→ **How to complete this task**:
Scan the entries for lines with the word "banks" and copy those lines.

(Collected data)
━━━━━━
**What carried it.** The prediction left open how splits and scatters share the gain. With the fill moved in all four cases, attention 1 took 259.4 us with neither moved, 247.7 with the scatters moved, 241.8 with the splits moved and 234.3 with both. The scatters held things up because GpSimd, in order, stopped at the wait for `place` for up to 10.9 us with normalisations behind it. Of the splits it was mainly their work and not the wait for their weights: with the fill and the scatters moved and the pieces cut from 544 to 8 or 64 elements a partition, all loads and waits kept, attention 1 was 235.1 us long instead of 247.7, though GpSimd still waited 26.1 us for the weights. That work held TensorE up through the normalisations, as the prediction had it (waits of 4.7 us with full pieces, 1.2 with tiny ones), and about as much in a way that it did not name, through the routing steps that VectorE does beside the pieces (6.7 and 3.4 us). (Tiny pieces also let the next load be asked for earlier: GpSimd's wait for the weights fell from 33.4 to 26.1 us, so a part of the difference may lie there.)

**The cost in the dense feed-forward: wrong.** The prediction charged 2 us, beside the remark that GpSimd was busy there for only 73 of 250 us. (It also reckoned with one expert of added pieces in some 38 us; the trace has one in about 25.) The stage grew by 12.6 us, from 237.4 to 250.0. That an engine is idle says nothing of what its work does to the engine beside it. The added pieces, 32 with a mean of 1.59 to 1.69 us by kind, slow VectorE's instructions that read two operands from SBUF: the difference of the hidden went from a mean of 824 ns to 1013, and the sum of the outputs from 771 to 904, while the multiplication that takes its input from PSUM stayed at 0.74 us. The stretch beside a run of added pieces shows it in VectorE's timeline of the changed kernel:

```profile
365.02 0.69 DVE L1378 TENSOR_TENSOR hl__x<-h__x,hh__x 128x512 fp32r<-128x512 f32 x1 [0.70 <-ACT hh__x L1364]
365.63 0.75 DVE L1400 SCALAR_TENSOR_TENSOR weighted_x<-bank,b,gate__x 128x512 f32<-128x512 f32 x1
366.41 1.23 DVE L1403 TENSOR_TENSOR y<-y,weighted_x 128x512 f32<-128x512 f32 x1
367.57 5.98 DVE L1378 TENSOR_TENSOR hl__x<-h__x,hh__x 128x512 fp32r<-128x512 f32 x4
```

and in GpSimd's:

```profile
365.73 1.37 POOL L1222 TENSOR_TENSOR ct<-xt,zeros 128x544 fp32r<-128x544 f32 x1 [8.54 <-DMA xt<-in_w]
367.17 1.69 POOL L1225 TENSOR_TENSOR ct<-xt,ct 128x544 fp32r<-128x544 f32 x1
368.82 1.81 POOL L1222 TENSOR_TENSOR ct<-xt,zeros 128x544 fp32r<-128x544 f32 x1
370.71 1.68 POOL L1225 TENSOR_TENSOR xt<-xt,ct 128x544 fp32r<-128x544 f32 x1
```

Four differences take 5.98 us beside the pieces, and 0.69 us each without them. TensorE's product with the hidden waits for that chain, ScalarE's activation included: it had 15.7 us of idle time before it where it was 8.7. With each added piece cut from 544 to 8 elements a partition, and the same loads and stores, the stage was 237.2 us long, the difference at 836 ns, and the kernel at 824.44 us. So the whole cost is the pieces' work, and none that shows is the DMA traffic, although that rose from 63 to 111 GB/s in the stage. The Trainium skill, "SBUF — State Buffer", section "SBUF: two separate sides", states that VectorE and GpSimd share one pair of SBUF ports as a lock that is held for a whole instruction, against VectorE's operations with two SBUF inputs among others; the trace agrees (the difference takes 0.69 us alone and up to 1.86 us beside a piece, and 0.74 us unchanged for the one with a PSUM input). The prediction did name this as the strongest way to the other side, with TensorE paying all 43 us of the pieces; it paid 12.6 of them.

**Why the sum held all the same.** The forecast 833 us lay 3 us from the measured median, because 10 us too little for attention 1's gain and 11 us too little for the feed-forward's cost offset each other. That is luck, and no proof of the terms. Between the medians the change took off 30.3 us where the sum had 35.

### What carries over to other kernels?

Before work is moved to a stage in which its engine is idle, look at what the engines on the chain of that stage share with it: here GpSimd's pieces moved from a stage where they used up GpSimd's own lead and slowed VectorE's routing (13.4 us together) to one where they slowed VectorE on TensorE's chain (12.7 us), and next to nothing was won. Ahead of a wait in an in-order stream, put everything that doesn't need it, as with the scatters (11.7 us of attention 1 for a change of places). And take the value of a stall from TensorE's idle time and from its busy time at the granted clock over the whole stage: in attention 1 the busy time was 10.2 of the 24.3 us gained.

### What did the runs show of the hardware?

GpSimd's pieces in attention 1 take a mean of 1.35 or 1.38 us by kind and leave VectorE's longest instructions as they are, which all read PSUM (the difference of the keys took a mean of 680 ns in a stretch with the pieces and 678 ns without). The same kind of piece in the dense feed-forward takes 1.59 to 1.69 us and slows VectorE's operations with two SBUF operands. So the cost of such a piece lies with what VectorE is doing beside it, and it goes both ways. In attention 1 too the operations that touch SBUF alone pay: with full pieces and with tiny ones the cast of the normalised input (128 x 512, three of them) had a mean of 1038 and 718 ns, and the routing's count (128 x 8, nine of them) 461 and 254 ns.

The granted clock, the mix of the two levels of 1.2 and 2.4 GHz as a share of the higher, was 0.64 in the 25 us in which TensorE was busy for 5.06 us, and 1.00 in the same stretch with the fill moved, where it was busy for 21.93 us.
━━━━━━
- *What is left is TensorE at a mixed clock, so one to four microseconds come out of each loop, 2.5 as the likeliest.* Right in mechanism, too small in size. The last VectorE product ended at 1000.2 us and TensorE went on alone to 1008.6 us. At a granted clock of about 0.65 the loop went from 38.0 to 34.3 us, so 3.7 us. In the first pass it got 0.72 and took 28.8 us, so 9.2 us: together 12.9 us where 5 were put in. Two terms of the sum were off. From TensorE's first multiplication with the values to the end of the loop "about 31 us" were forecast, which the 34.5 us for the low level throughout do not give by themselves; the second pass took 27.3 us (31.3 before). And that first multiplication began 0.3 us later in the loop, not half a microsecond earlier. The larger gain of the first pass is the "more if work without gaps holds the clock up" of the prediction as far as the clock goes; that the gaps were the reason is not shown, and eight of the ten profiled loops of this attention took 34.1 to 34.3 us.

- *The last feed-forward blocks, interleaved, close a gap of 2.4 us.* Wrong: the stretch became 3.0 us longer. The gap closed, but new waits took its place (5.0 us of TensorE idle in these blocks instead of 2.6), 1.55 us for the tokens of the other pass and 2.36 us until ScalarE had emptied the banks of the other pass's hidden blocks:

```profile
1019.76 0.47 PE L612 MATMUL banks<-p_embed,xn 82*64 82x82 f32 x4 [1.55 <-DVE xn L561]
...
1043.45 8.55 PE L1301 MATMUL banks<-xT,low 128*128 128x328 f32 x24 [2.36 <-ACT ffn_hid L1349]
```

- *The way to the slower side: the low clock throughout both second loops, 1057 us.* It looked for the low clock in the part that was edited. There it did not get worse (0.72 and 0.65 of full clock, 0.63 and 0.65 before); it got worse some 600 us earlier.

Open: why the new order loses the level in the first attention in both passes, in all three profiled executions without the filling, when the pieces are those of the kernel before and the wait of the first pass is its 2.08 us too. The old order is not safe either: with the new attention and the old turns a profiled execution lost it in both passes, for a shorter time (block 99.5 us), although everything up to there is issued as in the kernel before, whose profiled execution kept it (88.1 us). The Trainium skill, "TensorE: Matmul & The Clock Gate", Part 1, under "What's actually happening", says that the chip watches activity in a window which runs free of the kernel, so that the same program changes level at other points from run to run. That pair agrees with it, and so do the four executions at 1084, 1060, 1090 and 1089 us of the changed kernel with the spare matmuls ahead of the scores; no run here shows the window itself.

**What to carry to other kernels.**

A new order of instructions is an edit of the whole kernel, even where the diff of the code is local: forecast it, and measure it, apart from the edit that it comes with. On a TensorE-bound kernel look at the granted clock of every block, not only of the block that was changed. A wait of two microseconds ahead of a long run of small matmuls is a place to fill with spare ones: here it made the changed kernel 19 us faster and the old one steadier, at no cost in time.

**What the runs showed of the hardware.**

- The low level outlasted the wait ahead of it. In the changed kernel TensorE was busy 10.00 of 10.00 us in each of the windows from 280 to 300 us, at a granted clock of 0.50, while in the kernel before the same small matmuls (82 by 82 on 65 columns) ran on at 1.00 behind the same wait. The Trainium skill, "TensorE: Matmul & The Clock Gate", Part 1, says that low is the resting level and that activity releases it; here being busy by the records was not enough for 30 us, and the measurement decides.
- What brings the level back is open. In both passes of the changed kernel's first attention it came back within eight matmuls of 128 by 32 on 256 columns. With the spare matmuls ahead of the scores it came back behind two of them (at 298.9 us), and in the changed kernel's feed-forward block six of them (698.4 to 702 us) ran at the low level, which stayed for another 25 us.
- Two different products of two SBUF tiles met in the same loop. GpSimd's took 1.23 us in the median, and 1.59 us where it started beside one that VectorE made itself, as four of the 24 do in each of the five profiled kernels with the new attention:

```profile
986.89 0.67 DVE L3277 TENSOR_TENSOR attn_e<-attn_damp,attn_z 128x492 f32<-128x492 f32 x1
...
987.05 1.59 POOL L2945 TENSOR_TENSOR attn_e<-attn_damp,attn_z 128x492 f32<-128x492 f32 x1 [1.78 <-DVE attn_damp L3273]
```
━━━━━━
→ **Output of the exercise**:
- *The last feed-forward blocks, interleaved, close a gap of 2.4 us.* Wrong: the stretch became 3.0 us longer. The gap closed, but new waits took its place (5.0 us of TensorE idle in these blocks instead of 2.6), 1.55 us for the tokens of the other pass and 2.36 us until ScalarE had emptied the banks of the other pass's hidden blocks:
1019.76 0.47 PE L612 MATMUL banks<-p_embed,xn 82*64 82x82 f32 x4 [1.55 <-DVE xn L561]
1043.45 8.55 PE L1301 MATMUL banks<-xT,low 128*128 128x328 f32 x24 [2.36 <-ACT ffn_hid L1349]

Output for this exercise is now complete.